After two years living in the mountains with tribes people, David was ready to leave. I wondered if the time spent living off the land on Prevost Island had helped them to prepare for life in the mountains of Papua New Guinea. David told me
“I don’t know if anything could have fully prepared us for that experience. I mean, yes, I guess it did somewhat, but I still question whether we did them any good in the long run. I mean their health was better, they had better resources. The infant mortality rate improved and the young ones got an education. The down side to that was there were more tribes people, with no more land. The young people who were getting an education had no way of utilizing that knowledge. It seemed to create a whole new set of problems.” The son of the headmaster of the school and David’s daughter had formed a strong bond, with them being around the same age.
“The headmaster was from Papua New Guinea himself and I think he was thinking about arrangements for his son’s future. He was so grateful for everything we had done, he offered to give his son to us. Literally. Of course we couldn’t do that,” said David. The family settled back in Canada, this time choosing a small farm in the Cowichan Valley, on Vancouver Island.

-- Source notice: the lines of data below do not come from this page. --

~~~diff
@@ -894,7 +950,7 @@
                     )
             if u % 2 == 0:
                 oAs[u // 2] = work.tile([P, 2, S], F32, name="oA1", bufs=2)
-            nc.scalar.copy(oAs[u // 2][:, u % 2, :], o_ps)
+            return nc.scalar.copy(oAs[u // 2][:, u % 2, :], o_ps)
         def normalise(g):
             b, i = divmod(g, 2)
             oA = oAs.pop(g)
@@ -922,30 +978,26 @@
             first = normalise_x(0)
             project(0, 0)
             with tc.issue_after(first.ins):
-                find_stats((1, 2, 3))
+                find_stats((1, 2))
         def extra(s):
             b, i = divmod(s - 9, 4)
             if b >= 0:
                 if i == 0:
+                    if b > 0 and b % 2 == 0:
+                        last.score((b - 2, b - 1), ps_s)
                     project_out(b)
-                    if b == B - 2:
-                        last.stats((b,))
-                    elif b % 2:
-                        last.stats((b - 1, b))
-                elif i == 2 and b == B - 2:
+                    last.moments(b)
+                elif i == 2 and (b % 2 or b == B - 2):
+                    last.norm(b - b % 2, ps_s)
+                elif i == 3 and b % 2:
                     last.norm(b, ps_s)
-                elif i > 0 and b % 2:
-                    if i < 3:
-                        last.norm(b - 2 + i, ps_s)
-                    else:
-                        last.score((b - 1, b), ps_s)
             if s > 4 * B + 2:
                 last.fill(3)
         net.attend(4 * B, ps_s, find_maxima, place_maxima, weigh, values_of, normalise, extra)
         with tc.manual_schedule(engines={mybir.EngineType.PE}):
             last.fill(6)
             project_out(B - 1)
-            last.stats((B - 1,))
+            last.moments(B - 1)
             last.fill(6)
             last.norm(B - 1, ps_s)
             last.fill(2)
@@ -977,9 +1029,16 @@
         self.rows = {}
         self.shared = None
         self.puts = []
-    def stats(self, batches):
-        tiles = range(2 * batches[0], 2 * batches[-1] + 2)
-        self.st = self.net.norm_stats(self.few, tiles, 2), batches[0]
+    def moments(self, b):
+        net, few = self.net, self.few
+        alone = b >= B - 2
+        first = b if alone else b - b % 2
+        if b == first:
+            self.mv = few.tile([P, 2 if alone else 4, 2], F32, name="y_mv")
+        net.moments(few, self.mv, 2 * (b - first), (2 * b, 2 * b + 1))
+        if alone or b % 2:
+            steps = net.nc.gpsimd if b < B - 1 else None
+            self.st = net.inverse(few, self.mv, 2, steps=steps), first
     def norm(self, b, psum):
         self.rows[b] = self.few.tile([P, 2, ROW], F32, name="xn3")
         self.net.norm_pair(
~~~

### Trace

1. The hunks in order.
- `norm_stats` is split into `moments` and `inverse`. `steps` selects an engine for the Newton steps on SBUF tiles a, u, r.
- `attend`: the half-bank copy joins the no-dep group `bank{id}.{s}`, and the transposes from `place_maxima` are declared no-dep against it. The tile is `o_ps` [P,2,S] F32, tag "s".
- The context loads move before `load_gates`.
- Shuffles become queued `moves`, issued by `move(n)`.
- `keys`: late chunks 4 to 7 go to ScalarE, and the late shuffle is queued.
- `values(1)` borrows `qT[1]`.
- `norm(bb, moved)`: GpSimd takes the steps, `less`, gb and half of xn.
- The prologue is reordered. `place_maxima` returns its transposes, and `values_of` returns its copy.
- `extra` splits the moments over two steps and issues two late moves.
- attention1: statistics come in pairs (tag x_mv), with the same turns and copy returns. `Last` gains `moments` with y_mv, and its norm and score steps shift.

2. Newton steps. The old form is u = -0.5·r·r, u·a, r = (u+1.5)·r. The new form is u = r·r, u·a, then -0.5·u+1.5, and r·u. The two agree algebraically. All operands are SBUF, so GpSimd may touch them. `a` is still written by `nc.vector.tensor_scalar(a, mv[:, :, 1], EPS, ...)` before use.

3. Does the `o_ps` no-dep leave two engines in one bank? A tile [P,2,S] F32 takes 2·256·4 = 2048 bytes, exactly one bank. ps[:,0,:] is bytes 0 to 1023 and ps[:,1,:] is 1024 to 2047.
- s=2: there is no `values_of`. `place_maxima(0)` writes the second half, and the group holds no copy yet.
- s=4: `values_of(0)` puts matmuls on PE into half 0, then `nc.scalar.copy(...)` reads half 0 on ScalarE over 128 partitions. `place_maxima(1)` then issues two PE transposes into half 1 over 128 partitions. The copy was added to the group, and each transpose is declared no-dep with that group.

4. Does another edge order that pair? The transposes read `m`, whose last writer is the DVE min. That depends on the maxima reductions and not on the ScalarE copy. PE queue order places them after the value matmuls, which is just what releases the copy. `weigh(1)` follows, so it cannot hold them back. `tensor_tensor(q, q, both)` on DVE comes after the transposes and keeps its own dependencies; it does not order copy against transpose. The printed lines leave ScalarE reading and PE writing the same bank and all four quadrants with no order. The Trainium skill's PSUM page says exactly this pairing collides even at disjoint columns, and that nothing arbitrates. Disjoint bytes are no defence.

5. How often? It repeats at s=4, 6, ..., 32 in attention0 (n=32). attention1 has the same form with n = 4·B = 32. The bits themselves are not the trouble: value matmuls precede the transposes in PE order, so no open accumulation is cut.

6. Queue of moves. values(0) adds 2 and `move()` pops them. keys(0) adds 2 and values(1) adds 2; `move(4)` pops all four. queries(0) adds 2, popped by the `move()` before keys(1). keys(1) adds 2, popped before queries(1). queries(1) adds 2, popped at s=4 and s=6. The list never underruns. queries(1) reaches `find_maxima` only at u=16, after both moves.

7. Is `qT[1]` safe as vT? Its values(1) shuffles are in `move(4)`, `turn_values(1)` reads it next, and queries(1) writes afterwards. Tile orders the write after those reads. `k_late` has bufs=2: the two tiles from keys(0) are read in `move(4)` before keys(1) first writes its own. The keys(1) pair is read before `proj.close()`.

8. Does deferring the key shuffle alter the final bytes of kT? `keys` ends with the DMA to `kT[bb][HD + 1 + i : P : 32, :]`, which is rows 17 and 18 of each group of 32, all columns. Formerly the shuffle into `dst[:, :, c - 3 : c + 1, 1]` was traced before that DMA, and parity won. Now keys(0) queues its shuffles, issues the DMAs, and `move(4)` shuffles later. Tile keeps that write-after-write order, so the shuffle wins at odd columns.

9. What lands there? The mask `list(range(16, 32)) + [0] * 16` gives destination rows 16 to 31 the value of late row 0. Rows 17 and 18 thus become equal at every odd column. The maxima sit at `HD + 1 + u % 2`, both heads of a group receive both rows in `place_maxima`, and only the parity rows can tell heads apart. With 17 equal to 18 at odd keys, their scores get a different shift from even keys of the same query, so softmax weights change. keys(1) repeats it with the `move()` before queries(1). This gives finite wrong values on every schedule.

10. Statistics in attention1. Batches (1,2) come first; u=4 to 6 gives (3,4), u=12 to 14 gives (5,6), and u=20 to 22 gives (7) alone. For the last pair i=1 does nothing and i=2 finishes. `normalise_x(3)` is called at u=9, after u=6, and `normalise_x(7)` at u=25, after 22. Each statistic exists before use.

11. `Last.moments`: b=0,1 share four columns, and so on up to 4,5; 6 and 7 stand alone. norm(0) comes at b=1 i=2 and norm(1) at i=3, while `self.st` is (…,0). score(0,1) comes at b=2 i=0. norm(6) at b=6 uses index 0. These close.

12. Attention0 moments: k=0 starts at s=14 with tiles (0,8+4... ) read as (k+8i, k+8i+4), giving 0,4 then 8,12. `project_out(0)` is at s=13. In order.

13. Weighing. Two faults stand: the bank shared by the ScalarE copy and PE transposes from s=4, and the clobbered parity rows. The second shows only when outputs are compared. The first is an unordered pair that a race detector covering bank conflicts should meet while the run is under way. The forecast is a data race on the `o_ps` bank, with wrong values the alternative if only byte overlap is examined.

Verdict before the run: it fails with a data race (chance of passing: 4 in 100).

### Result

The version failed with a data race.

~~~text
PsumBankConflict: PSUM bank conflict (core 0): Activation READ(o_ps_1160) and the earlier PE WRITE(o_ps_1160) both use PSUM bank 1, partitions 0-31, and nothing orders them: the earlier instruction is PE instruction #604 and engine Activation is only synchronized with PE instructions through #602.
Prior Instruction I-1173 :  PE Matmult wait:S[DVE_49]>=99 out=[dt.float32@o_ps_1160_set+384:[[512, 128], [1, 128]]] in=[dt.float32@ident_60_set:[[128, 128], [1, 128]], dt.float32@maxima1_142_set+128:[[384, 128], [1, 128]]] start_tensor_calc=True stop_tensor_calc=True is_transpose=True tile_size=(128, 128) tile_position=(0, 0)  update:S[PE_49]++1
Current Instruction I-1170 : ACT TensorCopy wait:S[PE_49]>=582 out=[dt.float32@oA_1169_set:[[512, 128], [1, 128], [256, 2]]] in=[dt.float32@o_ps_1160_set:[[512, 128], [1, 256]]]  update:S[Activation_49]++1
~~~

“After we had been back for about eight months or so, the young boy did come to live with us for about a year. He was seven years old. I think the flight and travelling alone was overwhelming for him. He was quite freaked out, and it was a huge culture shock for him as well. We got him into school and he started making friends and seemed to adapt okay. We didn't want him to get too caught up in consumerism or western culture. After almost a year, he went back home to Papua New Guinea. It seems we didn’t keep him long enough to spoil him. He ended up becoming a school teacher,” said David with a sense of pride in his voice.

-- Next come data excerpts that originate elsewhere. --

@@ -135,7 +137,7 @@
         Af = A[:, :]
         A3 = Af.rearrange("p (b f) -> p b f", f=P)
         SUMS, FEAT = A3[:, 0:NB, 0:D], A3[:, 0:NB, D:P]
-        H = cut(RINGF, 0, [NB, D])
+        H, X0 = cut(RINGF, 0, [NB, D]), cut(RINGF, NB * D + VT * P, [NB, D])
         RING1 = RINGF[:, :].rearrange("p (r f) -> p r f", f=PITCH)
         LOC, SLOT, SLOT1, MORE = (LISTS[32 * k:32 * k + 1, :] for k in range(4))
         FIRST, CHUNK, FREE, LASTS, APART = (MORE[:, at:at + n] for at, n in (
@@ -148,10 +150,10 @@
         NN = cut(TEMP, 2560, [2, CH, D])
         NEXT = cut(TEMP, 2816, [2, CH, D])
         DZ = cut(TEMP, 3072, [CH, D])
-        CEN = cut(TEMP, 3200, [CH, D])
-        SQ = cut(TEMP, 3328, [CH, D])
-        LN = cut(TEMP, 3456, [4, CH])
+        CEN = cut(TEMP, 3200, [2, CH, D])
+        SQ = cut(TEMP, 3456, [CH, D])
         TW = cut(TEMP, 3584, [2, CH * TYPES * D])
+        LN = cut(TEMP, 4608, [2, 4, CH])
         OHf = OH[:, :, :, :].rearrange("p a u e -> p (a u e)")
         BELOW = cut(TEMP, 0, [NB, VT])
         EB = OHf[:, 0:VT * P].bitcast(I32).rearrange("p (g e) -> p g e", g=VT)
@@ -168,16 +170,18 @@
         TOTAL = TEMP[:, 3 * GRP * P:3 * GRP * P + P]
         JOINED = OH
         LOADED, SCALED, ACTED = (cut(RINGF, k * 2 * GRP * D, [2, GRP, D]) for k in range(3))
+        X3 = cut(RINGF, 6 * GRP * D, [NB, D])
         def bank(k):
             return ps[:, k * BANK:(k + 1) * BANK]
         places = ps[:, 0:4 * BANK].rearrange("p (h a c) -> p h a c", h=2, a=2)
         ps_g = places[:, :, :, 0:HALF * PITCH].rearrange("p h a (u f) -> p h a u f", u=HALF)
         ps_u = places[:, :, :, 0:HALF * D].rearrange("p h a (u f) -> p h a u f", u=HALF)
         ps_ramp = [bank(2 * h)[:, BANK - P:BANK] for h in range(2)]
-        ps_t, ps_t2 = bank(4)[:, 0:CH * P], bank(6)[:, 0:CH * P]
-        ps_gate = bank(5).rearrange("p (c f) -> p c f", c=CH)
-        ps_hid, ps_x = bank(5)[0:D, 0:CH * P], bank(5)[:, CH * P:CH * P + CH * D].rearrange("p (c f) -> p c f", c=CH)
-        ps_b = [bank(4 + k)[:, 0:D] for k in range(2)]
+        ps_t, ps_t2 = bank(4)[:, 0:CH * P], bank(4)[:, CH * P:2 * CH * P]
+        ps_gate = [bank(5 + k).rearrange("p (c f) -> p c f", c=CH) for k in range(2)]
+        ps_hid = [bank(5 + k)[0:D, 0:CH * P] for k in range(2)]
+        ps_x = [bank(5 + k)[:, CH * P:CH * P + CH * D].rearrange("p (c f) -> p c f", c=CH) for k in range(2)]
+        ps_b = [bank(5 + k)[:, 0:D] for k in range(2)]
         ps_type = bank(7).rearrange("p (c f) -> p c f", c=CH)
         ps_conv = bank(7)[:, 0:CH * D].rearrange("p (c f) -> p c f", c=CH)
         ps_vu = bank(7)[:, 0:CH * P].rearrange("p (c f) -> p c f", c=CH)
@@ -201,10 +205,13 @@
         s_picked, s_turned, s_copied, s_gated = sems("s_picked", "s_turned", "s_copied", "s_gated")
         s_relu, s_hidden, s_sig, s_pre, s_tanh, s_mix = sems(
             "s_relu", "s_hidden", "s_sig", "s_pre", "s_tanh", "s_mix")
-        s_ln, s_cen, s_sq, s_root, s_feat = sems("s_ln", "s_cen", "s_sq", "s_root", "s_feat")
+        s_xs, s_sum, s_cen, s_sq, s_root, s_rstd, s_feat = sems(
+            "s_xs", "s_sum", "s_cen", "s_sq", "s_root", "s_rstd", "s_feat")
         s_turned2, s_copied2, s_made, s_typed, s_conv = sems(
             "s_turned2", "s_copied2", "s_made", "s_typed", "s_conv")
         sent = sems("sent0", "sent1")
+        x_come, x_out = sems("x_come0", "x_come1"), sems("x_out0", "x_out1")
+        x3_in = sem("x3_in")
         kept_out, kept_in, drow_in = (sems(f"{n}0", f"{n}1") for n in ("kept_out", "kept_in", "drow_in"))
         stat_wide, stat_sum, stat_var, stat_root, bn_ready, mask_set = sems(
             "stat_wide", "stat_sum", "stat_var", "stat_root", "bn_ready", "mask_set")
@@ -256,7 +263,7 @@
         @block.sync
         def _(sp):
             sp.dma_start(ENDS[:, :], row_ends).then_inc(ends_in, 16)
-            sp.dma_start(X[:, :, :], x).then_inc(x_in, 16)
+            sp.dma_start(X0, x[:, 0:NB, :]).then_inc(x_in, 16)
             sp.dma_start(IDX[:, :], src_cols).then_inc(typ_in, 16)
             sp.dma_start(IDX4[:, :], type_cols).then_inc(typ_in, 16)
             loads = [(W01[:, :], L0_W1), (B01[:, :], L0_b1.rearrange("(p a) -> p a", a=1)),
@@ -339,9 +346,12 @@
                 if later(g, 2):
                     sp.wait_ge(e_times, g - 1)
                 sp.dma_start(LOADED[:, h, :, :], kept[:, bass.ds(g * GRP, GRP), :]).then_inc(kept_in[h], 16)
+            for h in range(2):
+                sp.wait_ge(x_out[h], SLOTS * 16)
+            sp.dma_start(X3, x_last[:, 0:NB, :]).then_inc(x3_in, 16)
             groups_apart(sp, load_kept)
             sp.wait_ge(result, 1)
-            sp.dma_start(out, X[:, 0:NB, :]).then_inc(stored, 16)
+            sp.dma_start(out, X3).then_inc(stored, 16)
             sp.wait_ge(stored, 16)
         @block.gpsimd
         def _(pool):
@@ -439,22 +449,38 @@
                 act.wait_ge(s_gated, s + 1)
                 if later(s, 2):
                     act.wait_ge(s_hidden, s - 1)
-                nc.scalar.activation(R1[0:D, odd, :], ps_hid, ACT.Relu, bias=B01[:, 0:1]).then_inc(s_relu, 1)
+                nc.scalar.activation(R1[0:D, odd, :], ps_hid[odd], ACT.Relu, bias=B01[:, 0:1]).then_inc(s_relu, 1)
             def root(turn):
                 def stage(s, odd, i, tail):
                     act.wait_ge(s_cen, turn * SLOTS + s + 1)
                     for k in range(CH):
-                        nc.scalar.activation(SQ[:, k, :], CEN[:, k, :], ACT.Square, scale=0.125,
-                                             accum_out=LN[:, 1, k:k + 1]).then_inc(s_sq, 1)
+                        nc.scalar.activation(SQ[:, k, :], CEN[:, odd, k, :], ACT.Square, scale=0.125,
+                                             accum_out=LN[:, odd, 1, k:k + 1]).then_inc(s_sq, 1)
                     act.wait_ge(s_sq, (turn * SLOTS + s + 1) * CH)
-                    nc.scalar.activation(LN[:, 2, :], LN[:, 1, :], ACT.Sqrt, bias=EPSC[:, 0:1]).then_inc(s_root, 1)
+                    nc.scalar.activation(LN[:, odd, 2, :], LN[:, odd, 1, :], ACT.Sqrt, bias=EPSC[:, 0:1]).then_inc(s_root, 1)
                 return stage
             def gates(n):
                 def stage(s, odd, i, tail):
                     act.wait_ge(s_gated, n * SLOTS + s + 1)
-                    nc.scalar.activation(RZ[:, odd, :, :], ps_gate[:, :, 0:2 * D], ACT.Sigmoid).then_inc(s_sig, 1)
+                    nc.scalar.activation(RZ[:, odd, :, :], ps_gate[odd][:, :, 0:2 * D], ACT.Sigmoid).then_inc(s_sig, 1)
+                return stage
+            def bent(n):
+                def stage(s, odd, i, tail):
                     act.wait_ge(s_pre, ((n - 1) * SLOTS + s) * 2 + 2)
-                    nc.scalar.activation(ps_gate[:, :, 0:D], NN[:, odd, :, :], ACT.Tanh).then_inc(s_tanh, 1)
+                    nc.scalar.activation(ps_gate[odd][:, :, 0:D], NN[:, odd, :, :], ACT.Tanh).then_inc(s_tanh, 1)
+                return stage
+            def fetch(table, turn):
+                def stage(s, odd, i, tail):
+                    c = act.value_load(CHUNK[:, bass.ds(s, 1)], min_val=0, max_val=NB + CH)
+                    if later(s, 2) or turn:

Once again, the family got into a routine of living on the west coast of Canada. David got a job working for CP Rail.
“They had gotten large tracks of land when they were building the railway and still owned much of it. I was working on the reforestation, managing and planting seedlings. I did that for seven years,” he said.
“Then one day the phone rang. It was a coordinator for CUSO, the organization that we had worked with in Papua New Guinea. They had a project that they thought we’d be good for and wanted to know if we would be interested,” said David. Their daughter was a teenager now and his wife wasn’t interested in going. But David was interested.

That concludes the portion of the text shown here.